On The Body Politic
Guest Blog by Octavia Cade
I don’t write flash fiction. Not often, anyway. I’ve had over 50 stories published, and I think two of them have been flash. This is the second.
I find flash monstrously difficult. How can you crowbar so much into so few sentences? Stories are meant to be levers, strong enough to shift the world even if only by a little. The need for a shift seems increasingly apparent. Fascism, that spoilt-brat ideology of spite and desperation and cowardice, of plain, pitiful ignorance, is on the rise yet again, because apparently the fucking thing’s like a virus that just won’t bloody die.
Well, words are vaccine to that. Short words, even, which is fitting as fascism is so often associated with them. Short words spat out as slogans, scrawled over walls and posters and political broadcasts. Propaganda. Sound bites. All the shallow phrases.

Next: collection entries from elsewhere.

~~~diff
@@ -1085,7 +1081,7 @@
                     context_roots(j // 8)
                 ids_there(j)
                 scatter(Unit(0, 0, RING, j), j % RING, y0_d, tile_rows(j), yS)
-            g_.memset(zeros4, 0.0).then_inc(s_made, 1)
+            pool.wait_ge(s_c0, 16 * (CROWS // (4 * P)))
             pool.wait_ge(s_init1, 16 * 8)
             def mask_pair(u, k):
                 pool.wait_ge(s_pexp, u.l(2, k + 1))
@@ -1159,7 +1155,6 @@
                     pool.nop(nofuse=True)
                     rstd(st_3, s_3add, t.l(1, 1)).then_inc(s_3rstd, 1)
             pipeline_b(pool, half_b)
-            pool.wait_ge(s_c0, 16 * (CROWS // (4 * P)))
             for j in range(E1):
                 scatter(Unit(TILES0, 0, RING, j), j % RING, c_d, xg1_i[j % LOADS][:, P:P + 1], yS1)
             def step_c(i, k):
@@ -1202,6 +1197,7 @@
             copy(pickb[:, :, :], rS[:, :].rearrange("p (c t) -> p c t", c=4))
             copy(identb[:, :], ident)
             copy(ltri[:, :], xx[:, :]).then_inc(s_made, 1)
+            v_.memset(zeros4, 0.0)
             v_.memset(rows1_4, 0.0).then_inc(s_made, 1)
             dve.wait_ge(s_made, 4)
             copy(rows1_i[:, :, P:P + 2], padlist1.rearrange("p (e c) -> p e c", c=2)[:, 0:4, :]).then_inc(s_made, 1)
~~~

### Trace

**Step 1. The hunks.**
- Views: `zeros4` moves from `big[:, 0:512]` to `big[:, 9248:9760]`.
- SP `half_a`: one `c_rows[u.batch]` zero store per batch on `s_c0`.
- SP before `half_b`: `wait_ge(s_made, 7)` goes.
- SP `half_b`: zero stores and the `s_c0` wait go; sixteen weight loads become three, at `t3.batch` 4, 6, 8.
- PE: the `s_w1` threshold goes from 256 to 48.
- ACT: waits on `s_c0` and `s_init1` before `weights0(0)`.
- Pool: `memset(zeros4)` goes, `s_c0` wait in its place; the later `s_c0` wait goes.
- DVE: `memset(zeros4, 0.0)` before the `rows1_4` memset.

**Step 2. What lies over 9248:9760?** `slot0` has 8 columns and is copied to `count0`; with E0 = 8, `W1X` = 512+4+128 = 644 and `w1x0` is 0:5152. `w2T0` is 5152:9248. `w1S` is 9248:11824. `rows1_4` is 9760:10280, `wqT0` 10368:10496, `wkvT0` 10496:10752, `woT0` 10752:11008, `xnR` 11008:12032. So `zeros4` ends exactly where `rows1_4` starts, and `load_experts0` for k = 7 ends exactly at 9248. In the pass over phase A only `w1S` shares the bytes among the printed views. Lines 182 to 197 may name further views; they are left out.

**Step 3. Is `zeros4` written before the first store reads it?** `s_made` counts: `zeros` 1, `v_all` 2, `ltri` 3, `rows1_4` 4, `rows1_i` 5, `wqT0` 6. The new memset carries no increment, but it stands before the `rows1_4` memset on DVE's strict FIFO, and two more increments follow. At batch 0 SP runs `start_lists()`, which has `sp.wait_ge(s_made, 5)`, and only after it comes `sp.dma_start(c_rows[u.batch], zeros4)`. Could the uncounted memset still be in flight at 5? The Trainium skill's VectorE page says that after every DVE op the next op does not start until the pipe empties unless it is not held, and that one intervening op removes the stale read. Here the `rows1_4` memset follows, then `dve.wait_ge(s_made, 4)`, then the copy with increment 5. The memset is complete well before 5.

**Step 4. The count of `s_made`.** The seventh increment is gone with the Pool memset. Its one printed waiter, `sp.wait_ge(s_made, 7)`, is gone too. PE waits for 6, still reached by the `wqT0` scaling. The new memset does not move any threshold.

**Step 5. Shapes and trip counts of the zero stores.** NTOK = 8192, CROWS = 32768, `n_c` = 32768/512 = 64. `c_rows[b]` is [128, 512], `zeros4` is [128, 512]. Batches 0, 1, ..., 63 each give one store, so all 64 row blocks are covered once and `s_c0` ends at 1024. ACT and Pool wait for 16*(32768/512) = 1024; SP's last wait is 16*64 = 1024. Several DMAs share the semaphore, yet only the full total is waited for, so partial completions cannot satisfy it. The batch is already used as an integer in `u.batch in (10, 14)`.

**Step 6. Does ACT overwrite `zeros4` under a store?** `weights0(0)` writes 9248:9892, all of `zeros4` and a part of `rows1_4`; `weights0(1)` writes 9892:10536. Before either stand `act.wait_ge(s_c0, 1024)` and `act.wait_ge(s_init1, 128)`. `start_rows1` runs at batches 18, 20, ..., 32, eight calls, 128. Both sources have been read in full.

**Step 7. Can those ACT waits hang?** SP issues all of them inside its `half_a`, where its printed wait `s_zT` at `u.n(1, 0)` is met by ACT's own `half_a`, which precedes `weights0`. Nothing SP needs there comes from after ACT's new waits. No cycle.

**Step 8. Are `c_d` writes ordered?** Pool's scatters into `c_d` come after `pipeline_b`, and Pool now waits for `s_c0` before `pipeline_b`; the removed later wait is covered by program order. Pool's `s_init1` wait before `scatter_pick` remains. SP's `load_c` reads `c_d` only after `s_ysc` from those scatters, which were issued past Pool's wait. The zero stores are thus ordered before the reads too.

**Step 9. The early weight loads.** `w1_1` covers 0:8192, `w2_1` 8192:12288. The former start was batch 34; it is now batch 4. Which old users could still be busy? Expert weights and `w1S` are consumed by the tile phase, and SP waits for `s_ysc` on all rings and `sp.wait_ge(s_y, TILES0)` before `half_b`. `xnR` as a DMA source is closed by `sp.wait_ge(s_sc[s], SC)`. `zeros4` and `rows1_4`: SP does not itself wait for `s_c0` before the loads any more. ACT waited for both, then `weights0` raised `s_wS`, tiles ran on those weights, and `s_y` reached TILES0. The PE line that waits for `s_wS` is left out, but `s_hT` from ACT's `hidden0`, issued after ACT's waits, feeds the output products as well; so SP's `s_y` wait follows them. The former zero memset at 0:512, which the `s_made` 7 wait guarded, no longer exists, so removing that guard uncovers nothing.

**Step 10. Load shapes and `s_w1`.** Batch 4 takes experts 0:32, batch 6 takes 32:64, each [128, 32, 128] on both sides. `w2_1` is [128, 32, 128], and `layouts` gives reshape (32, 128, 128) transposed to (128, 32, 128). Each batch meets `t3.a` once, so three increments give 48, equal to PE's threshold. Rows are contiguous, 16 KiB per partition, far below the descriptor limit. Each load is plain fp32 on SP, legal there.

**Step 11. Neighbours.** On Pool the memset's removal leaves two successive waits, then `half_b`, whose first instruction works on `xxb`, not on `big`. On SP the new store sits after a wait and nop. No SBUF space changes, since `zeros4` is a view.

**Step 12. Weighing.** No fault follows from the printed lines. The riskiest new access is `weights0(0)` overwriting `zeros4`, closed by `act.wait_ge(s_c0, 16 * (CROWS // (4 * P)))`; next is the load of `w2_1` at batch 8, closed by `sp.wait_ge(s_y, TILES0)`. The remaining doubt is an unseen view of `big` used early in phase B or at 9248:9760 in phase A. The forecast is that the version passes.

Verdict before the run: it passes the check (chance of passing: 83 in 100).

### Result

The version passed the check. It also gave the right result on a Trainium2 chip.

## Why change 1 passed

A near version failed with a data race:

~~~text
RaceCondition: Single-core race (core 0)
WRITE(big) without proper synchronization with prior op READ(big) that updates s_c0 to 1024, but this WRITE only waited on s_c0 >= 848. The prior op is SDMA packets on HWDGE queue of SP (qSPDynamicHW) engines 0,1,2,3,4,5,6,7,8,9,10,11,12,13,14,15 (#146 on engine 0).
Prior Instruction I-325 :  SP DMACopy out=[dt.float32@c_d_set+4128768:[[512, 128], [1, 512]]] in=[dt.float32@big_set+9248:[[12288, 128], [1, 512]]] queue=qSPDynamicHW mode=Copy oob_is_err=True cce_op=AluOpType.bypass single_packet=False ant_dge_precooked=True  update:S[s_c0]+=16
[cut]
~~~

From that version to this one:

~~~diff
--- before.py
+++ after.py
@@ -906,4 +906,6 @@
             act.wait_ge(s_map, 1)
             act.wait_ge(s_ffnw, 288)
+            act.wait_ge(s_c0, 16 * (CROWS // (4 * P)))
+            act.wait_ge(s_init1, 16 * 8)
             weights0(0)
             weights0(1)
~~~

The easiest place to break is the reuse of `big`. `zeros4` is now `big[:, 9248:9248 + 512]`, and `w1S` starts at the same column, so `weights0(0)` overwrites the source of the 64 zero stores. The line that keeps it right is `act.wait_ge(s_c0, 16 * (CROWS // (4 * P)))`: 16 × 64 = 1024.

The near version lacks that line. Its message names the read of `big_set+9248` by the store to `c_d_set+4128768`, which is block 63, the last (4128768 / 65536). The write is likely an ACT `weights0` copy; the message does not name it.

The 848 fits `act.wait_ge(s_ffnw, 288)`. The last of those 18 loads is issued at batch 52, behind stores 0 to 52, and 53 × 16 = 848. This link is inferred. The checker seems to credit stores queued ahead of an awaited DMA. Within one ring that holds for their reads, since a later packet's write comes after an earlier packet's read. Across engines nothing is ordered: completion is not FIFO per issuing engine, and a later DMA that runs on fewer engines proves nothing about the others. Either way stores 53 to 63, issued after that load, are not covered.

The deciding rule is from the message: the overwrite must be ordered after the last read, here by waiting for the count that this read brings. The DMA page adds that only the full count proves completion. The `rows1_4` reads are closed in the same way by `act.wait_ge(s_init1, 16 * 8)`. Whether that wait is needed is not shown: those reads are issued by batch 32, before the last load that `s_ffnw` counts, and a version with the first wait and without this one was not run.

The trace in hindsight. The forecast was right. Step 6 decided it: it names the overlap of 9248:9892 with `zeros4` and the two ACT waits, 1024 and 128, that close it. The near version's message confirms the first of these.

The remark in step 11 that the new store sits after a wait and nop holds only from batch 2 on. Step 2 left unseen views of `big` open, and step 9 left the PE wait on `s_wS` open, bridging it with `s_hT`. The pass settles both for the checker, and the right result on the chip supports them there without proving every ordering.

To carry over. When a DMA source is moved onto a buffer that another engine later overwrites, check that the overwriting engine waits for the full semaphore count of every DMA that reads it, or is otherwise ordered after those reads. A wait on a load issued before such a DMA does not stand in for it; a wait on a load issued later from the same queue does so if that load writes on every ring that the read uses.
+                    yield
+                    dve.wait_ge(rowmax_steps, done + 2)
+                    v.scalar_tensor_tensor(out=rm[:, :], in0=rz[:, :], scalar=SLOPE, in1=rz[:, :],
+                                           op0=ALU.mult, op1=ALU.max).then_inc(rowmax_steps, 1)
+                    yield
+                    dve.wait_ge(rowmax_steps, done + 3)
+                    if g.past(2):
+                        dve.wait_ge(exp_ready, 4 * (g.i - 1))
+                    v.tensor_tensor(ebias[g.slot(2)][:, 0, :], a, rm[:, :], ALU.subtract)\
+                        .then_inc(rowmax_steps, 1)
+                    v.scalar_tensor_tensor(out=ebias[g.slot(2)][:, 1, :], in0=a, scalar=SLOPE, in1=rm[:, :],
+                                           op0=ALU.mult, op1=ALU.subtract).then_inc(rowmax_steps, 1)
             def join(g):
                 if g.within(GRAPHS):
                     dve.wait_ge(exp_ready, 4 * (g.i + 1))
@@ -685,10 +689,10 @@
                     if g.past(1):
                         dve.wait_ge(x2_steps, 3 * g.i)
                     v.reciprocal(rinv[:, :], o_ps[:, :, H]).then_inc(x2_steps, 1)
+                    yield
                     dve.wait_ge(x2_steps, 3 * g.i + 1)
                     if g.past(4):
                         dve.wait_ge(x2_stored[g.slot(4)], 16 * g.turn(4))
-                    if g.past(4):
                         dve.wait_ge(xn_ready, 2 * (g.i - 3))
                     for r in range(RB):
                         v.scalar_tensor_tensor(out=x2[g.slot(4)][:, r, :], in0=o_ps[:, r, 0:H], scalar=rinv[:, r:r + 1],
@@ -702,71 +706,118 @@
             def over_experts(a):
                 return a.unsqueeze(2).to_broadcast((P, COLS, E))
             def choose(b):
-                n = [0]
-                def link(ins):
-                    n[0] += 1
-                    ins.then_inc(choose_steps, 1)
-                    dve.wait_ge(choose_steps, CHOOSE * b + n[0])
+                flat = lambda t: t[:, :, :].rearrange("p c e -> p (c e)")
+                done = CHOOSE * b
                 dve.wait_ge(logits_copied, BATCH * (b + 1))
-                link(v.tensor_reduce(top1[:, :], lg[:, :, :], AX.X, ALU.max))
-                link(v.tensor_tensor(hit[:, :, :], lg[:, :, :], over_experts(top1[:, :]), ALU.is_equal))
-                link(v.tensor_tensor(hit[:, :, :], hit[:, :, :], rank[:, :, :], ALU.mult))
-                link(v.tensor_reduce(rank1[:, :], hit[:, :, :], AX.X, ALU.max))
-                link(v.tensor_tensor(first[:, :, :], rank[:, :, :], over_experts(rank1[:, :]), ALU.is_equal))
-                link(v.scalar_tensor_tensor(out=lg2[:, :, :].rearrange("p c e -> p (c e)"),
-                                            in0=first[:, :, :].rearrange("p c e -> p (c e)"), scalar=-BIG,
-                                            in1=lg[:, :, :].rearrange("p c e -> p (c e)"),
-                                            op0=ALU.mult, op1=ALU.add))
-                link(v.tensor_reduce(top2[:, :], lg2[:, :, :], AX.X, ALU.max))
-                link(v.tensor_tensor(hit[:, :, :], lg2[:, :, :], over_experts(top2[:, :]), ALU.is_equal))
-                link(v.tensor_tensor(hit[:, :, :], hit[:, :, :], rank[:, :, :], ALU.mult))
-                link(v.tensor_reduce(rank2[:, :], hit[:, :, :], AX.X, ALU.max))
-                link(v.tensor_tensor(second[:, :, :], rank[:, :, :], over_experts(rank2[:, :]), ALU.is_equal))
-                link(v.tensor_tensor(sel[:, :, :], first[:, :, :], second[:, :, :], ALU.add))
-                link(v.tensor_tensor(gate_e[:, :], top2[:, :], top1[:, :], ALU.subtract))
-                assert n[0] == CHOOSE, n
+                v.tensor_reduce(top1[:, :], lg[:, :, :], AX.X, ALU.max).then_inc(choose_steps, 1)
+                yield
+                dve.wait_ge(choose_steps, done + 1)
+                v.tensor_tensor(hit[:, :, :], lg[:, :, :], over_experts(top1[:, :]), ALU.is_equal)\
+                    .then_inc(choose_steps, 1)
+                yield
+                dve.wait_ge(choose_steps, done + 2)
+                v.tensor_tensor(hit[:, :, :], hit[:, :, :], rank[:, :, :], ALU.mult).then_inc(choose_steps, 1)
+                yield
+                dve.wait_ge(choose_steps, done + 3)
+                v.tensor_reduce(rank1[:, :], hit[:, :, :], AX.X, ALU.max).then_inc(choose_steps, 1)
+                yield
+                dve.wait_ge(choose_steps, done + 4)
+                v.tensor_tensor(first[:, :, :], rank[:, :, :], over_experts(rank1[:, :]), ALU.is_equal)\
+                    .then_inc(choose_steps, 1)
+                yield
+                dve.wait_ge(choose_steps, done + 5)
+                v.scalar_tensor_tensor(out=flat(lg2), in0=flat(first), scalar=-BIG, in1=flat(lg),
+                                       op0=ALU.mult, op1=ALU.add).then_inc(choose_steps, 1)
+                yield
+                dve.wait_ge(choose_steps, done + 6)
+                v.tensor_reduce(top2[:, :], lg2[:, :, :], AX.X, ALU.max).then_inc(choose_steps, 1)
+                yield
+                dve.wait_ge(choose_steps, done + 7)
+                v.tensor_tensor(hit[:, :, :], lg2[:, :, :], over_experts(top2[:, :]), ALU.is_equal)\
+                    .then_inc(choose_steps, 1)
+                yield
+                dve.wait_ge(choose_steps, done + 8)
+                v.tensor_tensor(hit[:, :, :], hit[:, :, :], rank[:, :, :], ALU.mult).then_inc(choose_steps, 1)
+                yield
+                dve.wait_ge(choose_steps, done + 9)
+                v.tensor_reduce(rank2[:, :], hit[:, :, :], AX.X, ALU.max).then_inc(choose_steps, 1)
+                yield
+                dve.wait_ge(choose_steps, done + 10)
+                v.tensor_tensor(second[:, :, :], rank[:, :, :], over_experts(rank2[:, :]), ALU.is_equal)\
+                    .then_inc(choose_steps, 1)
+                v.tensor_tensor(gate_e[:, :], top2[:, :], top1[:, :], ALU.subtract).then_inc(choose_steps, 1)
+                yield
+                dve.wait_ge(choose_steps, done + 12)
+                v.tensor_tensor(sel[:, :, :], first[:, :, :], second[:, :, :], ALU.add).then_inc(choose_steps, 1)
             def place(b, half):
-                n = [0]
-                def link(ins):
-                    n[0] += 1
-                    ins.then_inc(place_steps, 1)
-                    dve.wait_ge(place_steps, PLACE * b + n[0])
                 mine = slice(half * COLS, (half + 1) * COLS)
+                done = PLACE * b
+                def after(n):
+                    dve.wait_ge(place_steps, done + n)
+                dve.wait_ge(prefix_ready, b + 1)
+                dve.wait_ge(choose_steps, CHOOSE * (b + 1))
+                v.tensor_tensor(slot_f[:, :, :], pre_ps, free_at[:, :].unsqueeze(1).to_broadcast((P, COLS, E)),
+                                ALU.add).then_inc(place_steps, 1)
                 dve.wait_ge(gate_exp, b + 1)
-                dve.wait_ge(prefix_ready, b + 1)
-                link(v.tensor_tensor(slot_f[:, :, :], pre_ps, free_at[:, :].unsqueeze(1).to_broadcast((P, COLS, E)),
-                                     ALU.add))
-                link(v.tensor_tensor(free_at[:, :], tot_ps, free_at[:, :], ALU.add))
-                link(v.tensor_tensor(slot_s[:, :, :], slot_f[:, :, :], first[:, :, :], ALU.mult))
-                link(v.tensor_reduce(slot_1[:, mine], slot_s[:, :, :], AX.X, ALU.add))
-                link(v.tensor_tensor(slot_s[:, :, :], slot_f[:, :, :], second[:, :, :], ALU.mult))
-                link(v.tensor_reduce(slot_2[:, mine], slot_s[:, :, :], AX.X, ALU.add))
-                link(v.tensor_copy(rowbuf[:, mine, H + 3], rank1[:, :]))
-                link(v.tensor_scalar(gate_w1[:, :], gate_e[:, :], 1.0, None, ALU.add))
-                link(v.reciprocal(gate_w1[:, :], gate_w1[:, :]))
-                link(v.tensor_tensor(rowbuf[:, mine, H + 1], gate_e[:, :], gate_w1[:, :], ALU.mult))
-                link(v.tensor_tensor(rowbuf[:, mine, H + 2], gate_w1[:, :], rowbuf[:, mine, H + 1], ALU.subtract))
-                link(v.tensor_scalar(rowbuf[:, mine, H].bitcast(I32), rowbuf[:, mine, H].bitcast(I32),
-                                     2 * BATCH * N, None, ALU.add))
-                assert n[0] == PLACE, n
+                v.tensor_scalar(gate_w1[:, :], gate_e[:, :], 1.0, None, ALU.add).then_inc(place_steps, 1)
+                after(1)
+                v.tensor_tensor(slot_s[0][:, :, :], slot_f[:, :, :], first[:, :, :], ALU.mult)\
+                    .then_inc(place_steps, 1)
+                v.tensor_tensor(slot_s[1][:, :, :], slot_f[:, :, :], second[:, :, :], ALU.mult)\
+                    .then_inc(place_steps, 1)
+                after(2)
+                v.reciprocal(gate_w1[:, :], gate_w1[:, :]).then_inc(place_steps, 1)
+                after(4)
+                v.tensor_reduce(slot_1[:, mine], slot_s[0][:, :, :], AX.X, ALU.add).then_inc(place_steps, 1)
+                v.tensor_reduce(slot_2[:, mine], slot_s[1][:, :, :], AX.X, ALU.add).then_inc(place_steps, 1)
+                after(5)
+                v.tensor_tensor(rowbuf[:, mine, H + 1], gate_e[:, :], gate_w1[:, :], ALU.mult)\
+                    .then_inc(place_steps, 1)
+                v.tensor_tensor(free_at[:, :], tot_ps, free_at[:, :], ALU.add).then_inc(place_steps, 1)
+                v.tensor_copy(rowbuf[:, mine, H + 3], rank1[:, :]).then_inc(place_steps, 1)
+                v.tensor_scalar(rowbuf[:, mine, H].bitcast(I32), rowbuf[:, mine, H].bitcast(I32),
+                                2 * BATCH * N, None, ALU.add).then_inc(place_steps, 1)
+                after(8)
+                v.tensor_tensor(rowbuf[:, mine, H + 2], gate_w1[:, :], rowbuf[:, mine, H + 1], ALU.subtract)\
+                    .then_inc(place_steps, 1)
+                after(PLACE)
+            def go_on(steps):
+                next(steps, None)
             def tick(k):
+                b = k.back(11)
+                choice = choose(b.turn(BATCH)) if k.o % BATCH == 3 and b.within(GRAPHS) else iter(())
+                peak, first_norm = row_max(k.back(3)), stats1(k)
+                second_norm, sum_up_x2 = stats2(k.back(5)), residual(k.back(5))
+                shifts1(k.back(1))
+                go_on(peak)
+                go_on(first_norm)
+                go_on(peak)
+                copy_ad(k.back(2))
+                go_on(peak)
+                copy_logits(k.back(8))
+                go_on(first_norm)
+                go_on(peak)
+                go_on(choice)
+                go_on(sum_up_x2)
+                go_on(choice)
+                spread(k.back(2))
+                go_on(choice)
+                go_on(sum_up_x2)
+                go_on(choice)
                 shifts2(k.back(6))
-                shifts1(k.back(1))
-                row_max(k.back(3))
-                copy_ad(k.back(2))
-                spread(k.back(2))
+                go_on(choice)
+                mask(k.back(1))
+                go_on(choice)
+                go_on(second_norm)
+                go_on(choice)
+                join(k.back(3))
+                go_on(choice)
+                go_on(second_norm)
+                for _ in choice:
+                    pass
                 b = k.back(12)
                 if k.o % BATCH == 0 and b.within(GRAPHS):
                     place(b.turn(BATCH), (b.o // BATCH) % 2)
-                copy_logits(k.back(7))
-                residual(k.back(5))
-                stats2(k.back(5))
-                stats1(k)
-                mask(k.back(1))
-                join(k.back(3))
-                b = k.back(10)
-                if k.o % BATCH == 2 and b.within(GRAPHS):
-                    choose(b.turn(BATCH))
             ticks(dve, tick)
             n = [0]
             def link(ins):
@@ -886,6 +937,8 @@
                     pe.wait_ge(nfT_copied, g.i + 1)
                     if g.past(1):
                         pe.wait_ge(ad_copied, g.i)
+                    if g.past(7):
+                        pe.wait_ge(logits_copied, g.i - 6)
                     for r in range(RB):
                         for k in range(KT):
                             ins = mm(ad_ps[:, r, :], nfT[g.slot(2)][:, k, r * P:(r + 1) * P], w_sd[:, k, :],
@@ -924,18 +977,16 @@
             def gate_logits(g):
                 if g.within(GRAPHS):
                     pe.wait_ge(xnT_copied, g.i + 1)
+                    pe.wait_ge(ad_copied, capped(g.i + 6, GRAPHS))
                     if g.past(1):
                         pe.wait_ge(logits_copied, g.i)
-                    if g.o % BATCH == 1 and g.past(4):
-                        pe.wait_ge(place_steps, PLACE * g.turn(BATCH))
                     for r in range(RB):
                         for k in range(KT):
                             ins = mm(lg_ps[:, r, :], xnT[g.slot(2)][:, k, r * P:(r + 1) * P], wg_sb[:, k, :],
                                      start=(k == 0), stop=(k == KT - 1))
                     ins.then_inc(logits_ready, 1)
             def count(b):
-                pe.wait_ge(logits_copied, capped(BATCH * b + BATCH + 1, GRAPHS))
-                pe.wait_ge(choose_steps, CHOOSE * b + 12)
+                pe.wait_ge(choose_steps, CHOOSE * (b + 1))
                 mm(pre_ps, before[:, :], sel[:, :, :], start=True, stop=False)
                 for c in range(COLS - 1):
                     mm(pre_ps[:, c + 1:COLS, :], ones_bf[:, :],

No wonder I wanted to flip a mirror on it. Short for short, but substituting complex for simplistic, imagery for ill-will. And I thought, so much of what fascism is, is centred on the body. You can’t control anything if you can’t control that first. The body is reproduction. It’s identity. If you can strip those from it – or, if you can stamp the idea of reproduction and of identity so very deeply into flesh that it can’t be removed, or transformed – then you’ve got a start on fascism.
That, I think, is what you’ve got to look out for. That’s the key to recognising the thing as it once again drags itself out of the pit of the pathetic, and pretending – always pretending – to be something that it’s not. The attempt to reach out and control the body. The burning desire to control it, actually, the complete rejection of the fact that the body is for more than order and (selective) vivisection.
So that’s what my story is. It’s a small story. It’s mostly vicious. It’s a story about flesh and recognition and absence, and what happens when what you recognise starts to affect what you are.
Octavia Cade is a New Zealand writer. Her stories have appeared in Clarkesworld, Asimov's, Shimmer, and a number of other places. A climate fiction novel, The Stone Wētā, was recently released by a NZ publisher. She attended Clarion West 2016, and is the 2020 writer-in-residence at Massey University.